家庭内の問題は家族で解決してもらうよりほかありませんが、インフラについてはすべて行政が解決できる問題です。一部の地域では、保育施設の増設に反対する人たちがいて、整備が進まないといった問題も発生しています。子育てインフラを増強することは、ほぼ全国民にとっての総意なはずですから、反対意見が出ている場合には、なぜ反対なのか、代替案として何が考えられるのか、オープンな議論が必要でしょう。

 

これまでの日本企業は雇用制度の改革に激しく抵抗していましたが、近年、ジョブ型への移行を進める企業が増えてきました。仕事に対して賃金を支払う制度が定着すれば、職場復帰した女性の賃金が下がるという問題はかなり改善されそうです。

先ほどの報告書では、女性の管理職比率についても公開するよう求めているのですが、女性の管理職登用の積極化については逆差別になると反対する意見もあるようです。確かに女性の管理職比率を一定以上にするよう強制した場合(例えばクオータ制)、一部でそうした弊害が発生する可能性はゼロではありません。
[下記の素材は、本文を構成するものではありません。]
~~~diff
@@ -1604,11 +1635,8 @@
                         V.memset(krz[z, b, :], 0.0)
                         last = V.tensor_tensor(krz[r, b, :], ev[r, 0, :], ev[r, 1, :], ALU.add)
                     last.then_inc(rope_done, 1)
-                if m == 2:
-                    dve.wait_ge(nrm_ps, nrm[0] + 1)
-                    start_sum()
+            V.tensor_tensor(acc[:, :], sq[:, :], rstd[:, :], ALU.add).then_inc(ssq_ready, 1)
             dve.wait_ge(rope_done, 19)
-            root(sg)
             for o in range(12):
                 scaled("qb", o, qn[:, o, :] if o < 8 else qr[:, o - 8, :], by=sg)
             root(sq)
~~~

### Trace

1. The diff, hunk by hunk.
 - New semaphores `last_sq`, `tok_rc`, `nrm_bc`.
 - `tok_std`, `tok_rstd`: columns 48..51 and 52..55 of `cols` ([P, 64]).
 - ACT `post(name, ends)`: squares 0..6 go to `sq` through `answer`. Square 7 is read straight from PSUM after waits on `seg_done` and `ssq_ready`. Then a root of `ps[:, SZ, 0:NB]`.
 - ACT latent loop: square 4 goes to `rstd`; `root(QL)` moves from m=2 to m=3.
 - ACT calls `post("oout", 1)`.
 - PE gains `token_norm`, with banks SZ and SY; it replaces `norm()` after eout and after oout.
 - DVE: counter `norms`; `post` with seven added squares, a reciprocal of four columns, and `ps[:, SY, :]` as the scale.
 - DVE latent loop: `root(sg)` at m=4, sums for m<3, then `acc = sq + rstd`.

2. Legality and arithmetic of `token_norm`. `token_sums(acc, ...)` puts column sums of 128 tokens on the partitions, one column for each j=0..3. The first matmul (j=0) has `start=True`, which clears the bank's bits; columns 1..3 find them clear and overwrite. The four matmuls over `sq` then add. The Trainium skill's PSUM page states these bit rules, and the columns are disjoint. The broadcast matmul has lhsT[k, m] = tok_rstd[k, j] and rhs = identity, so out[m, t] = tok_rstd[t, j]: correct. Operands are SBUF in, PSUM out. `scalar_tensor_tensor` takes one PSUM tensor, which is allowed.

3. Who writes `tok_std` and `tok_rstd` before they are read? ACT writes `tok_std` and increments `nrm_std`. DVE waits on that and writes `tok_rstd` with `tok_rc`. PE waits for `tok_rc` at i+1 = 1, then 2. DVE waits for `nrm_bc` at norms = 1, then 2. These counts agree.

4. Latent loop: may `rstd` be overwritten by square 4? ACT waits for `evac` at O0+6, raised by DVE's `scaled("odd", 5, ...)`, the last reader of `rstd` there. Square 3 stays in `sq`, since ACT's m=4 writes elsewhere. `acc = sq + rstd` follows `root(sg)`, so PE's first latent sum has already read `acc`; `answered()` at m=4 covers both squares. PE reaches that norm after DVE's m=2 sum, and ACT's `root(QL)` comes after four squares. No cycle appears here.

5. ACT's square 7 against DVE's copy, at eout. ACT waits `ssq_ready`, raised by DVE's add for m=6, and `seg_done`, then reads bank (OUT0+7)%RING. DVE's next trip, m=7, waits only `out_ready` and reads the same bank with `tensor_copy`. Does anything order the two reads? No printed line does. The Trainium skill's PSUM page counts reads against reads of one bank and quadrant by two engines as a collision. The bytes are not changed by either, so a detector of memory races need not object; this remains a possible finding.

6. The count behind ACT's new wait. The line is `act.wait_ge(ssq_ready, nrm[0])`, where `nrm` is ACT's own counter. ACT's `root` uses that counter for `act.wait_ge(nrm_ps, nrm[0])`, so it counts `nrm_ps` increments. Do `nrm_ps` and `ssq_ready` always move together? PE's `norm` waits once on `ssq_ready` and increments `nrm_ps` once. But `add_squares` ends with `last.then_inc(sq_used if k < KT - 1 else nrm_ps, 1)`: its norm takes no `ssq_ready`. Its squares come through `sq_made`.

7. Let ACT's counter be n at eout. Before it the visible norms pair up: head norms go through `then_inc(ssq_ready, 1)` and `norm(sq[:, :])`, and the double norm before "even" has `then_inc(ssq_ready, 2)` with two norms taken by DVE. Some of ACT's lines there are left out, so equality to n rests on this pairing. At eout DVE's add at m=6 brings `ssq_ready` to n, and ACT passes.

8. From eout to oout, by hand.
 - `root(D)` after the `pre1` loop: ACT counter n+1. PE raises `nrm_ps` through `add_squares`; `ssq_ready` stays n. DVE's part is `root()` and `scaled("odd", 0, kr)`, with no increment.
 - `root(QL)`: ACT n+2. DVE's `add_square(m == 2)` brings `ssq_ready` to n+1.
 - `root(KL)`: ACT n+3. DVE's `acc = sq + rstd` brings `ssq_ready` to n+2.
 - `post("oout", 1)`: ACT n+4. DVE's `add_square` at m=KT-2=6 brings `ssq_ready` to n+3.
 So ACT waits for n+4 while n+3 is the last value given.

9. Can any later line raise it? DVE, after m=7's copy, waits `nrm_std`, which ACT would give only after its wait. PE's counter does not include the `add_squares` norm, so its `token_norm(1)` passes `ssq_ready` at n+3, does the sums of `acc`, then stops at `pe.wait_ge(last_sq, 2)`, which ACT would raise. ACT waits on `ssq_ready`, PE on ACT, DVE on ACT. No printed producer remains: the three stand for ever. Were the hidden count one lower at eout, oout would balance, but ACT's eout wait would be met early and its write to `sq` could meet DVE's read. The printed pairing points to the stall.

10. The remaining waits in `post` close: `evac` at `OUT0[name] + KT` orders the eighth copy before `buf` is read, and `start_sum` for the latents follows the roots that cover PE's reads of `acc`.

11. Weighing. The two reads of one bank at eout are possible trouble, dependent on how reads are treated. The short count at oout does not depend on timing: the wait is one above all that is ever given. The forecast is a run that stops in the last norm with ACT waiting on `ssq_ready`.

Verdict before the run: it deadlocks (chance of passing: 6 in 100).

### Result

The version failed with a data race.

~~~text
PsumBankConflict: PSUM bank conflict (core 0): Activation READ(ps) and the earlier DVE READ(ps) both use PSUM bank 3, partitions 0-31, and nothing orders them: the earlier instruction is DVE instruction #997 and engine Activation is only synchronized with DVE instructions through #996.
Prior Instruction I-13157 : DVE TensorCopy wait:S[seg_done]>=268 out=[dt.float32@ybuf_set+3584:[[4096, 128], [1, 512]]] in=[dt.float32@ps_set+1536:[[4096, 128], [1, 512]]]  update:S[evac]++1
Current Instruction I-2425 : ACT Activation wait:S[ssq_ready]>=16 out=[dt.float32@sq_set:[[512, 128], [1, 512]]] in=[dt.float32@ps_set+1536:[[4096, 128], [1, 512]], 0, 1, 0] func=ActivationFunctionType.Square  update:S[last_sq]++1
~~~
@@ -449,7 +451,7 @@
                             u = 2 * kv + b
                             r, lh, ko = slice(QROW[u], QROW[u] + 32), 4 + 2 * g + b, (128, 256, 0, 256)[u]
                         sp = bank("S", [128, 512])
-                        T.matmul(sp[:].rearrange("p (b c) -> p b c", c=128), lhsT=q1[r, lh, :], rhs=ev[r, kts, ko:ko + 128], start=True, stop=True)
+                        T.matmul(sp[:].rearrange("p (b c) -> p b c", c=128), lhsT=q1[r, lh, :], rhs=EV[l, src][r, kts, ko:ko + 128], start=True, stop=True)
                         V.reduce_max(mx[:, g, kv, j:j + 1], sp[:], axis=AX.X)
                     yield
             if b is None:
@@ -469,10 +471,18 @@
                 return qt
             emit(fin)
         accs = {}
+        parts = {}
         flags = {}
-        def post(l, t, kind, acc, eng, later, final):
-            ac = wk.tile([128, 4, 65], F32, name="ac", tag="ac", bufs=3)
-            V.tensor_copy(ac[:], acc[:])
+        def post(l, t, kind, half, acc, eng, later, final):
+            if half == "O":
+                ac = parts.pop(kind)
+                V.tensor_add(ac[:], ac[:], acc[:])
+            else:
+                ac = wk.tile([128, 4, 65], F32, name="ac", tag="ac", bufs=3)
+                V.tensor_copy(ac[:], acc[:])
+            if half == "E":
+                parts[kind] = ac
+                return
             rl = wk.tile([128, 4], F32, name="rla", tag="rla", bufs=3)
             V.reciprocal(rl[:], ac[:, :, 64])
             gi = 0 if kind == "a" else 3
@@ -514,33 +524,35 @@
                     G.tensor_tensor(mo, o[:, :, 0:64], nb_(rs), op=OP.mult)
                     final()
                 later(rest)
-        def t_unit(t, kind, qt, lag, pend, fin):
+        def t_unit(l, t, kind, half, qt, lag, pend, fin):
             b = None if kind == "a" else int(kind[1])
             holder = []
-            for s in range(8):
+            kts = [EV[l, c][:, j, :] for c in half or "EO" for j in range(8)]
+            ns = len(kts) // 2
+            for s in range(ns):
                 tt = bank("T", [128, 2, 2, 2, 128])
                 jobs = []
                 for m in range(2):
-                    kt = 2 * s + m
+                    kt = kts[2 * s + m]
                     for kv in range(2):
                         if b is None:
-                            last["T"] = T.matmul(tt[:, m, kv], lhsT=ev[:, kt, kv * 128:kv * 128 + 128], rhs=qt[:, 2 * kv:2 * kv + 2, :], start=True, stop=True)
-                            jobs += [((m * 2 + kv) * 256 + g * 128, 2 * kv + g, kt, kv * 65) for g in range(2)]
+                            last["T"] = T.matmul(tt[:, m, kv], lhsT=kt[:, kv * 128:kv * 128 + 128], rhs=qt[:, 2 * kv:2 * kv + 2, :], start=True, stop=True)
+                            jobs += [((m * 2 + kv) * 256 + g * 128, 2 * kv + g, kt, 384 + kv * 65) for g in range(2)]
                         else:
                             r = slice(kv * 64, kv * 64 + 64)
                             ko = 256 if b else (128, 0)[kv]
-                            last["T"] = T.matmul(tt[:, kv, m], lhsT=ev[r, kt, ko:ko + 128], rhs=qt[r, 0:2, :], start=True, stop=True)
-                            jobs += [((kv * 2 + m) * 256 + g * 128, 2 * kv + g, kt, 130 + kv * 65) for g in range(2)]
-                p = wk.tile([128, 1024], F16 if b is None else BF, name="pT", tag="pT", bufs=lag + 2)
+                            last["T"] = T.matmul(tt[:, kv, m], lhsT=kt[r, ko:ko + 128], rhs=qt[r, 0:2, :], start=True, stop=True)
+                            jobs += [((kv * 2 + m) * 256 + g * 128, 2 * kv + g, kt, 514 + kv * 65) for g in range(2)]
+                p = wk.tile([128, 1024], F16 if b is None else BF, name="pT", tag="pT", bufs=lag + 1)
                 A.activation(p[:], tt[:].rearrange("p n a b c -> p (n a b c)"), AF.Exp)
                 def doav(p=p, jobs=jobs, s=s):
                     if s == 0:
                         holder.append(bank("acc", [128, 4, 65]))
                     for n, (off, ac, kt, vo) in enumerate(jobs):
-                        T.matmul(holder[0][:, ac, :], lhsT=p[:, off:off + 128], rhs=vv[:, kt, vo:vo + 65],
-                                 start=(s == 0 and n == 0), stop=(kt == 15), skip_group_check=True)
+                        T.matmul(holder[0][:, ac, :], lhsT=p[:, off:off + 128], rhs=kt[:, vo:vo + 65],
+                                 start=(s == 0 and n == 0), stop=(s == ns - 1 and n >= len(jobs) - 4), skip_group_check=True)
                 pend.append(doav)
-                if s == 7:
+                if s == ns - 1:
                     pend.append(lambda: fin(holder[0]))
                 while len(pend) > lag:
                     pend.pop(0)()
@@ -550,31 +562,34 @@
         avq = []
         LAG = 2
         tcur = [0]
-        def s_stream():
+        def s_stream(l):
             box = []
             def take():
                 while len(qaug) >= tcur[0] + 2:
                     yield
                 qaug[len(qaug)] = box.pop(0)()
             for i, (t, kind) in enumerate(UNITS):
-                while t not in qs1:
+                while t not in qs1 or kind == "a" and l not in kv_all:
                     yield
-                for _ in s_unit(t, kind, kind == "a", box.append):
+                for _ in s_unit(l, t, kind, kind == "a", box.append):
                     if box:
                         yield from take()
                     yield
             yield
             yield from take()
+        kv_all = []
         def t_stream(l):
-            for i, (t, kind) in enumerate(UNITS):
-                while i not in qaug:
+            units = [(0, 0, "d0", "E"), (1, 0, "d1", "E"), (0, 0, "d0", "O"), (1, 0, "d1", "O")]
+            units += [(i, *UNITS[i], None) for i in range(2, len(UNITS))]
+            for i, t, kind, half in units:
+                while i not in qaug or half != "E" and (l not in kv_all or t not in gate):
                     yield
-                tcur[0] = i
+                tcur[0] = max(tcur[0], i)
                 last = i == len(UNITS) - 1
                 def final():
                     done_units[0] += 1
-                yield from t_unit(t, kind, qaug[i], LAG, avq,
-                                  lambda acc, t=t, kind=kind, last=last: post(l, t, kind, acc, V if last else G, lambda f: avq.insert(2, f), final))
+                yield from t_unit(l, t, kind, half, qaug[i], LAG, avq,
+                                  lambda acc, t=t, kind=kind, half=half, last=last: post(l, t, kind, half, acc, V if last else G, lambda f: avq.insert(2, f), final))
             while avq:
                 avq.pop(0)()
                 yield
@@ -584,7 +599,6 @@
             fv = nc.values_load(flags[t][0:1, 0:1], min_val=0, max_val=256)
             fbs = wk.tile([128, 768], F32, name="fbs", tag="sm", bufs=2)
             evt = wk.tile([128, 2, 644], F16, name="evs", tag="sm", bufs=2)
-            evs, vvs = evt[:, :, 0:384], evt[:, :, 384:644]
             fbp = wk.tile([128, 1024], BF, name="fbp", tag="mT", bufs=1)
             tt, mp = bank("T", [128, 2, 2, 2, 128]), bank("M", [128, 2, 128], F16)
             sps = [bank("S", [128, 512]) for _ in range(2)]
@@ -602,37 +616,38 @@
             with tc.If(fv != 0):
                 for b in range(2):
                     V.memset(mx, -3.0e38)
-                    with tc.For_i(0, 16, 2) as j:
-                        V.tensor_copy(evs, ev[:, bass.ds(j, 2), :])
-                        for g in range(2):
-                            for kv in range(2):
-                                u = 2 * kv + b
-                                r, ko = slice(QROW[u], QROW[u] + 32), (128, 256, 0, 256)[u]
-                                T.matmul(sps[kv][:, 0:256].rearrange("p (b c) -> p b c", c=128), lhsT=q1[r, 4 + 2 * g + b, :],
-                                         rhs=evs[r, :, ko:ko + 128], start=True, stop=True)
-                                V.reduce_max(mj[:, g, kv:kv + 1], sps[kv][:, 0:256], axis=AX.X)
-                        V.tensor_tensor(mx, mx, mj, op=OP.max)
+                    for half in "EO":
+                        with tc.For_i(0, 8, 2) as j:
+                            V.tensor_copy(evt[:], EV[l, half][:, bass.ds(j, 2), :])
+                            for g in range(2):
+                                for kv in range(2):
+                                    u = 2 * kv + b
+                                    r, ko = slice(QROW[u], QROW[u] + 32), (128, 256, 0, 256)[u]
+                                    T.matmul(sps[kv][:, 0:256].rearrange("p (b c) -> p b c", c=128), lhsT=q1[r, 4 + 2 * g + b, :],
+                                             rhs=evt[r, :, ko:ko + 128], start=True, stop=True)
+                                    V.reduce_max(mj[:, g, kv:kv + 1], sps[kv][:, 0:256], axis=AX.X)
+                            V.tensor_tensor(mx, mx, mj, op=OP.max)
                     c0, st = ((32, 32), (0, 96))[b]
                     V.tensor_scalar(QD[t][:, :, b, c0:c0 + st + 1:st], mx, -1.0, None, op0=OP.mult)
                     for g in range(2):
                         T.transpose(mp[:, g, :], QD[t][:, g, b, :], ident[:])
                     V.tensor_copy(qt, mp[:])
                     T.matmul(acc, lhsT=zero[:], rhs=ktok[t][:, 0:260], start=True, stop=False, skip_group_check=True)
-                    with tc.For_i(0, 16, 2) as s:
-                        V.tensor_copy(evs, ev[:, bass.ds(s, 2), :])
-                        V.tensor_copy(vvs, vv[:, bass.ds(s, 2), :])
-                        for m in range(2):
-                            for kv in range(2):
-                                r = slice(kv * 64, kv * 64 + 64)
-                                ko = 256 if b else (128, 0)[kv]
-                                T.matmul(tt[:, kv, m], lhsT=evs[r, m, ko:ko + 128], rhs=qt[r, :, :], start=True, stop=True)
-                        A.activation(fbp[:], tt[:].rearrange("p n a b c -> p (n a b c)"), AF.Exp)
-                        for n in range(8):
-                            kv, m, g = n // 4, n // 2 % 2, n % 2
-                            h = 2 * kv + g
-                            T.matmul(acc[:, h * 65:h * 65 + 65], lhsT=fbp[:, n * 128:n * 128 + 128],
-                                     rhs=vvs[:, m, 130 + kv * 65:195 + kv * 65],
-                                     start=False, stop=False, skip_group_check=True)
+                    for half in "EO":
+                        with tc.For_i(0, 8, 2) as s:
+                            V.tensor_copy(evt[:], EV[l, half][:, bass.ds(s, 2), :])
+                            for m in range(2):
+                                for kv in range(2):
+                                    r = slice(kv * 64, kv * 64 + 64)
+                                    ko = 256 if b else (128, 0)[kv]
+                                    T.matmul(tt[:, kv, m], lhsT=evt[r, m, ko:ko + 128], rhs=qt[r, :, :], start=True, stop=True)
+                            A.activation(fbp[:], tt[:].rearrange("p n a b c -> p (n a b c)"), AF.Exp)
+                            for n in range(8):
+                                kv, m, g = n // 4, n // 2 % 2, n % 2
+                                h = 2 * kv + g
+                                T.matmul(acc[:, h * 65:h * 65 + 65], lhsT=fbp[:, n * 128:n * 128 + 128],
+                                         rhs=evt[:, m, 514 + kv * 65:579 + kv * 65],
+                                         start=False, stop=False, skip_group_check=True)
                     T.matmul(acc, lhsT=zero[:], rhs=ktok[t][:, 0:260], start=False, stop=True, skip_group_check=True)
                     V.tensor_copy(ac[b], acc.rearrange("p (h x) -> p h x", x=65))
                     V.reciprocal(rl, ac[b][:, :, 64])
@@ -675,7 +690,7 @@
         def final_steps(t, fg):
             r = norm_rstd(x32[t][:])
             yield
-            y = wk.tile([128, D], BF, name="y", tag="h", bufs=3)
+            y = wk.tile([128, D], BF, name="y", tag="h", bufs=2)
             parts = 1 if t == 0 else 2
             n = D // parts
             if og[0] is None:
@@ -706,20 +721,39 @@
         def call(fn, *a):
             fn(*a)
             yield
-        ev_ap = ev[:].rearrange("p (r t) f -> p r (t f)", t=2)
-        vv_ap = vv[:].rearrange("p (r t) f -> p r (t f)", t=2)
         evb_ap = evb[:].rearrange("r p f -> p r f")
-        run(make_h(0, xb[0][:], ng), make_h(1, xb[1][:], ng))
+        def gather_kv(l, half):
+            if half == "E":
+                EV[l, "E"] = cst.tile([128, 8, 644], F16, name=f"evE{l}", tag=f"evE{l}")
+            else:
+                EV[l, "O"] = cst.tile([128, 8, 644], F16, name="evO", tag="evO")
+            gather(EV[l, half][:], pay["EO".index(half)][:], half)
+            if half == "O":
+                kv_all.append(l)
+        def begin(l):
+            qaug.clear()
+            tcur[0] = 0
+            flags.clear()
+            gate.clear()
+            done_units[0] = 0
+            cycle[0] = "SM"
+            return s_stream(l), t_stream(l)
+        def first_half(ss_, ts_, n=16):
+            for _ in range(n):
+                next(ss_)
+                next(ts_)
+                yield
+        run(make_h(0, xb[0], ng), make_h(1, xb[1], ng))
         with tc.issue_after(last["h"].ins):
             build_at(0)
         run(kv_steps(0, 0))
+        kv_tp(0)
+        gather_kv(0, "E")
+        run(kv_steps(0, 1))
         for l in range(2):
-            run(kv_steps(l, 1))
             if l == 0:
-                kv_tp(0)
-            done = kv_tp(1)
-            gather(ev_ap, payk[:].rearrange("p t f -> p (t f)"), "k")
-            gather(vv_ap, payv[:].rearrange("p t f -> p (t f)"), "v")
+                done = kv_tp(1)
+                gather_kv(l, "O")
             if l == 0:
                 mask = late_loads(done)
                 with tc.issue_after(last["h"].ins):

しかしながら、企業というのは本来、合理的に行動するはずですから、しっかりとした競争環境が維持されれば、逆差別の問題について心配する必要はほとんどありません。もしスキルに応じて適切に賃金を支払うという慣行が当たり前のものとなり、正社員と非正規社員との間の賃金格差が消滅すれば、必然的にやる気のある人物は、より積極的に仕事に取り組むようになるでしょう。結果として、相応の実力を持った人は、男女に関わりなく十分な成果を伴う形で、昇進を実現することになります。つまり、機会の平等と適切な競争環境さえしっかり整えれば、不相応な人が昇進するという問題は発生しにくいのです。

一連の問題においてもっとも重要なのは賃金格差です。同じ仕事をしているにもかかわらず、賃金に格差が生じていることには経済的合理性がありません。ここを解消することこそが、全体の問題解決の早道になると考えるべきでしょう。